PROBLEM REQUIREMENTS:
Compute how many lines in the entries below include the string "into". Only the number is wanted.

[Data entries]
+---+
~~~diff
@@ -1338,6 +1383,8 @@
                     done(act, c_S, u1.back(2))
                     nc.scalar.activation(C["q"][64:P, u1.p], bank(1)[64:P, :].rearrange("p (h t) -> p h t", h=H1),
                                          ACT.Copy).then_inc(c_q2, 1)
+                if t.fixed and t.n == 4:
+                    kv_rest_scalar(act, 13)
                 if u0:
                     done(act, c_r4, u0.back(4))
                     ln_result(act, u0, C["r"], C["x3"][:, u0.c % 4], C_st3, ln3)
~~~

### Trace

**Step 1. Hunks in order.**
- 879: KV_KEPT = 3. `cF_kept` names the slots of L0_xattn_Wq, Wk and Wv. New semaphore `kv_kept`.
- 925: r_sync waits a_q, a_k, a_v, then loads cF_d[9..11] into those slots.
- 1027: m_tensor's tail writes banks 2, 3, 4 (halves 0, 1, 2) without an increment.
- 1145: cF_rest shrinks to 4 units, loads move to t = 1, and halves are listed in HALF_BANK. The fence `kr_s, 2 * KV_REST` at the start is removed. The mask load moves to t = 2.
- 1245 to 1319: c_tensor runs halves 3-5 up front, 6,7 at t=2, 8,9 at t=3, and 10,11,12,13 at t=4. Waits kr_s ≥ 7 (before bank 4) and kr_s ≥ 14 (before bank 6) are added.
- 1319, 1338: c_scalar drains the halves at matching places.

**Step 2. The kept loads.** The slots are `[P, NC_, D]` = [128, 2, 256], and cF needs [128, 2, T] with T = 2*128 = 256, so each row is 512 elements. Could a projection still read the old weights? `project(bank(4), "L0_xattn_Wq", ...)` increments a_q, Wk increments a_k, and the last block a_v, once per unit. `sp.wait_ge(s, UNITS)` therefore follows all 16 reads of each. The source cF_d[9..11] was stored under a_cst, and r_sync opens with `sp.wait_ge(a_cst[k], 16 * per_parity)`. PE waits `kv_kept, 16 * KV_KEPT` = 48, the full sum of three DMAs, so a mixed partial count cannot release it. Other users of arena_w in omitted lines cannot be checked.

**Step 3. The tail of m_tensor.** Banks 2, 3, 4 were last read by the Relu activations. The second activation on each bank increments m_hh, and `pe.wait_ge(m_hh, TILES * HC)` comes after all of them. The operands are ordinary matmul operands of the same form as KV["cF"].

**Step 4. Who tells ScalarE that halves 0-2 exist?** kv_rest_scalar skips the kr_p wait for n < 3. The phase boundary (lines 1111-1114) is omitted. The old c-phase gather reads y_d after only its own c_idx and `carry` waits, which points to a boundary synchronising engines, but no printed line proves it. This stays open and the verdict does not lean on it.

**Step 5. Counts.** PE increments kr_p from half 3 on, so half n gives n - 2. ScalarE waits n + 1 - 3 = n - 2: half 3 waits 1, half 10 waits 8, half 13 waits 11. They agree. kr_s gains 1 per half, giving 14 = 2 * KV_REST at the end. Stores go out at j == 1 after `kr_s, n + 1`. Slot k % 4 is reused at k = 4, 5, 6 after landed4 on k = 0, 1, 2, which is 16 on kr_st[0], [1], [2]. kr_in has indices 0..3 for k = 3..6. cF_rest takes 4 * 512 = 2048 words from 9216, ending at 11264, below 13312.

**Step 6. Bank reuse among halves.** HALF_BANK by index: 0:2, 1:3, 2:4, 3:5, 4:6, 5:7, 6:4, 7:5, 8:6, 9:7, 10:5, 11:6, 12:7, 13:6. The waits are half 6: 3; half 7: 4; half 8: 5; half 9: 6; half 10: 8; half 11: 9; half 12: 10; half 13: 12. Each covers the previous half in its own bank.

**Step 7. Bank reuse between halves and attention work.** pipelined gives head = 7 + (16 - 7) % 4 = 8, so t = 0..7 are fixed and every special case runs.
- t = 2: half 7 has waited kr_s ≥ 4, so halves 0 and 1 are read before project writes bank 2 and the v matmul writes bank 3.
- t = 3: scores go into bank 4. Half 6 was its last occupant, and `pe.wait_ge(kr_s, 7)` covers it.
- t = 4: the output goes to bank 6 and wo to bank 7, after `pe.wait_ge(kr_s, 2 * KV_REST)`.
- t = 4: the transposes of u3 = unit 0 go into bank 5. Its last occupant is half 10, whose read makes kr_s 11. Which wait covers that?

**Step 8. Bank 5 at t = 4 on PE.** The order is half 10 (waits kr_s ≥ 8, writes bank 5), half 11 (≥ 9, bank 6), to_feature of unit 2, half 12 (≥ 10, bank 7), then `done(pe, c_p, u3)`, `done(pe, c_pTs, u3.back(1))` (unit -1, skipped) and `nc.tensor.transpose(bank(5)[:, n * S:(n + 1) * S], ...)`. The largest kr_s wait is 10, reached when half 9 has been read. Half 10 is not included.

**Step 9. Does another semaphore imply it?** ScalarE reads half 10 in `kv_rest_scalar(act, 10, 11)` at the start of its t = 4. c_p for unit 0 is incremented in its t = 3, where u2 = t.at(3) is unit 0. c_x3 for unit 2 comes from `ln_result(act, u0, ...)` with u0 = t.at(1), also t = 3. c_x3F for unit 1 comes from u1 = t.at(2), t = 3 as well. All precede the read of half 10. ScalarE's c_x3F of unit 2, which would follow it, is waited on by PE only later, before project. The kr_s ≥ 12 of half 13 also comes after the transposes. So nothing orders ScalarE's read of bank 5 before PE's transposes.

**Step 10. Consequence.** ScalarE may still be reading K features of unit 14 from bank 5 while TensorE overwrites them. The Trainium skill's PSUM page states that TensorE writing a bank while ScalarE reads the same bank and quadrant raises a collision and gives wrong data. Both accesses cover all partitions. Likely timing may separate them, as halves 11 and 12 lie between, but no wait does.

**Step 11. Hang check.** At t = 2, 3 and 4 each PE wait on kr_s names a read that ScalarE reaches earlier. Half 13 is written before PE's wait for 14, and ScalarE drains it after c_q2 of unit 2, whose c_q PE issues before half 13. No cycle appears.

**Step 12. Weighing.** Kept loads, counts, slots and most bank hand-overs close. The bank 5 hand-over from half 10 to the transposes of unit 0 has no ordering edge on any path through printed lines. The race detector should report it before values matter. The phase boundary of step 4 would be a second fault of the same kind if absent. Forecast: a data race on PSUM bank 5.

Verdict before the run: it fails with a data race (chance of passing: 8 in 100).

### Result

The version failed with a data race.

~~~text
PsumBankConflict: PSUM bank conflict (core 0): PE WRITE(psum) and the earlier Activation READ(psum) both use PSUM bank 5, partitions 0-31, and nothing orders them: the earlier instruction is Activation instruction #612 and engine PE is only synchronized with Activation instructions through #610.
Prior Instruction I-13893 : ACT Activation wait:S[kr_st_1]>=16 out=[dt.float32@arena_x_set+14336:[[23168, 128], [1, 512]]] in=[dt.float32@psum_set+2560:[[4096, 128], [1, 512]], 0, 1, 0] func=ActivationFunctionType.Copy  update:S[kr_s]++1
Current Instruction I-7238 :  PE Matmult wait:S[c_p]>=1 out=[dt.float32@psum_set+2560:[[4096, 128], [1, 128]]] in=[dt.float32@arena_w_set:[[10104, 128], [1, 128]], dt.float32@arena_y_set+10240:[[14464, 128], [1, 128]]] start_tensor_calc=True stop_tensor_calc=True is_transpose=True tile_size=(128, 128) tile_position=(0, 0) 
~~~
+---+
ANSWER SPACE:
3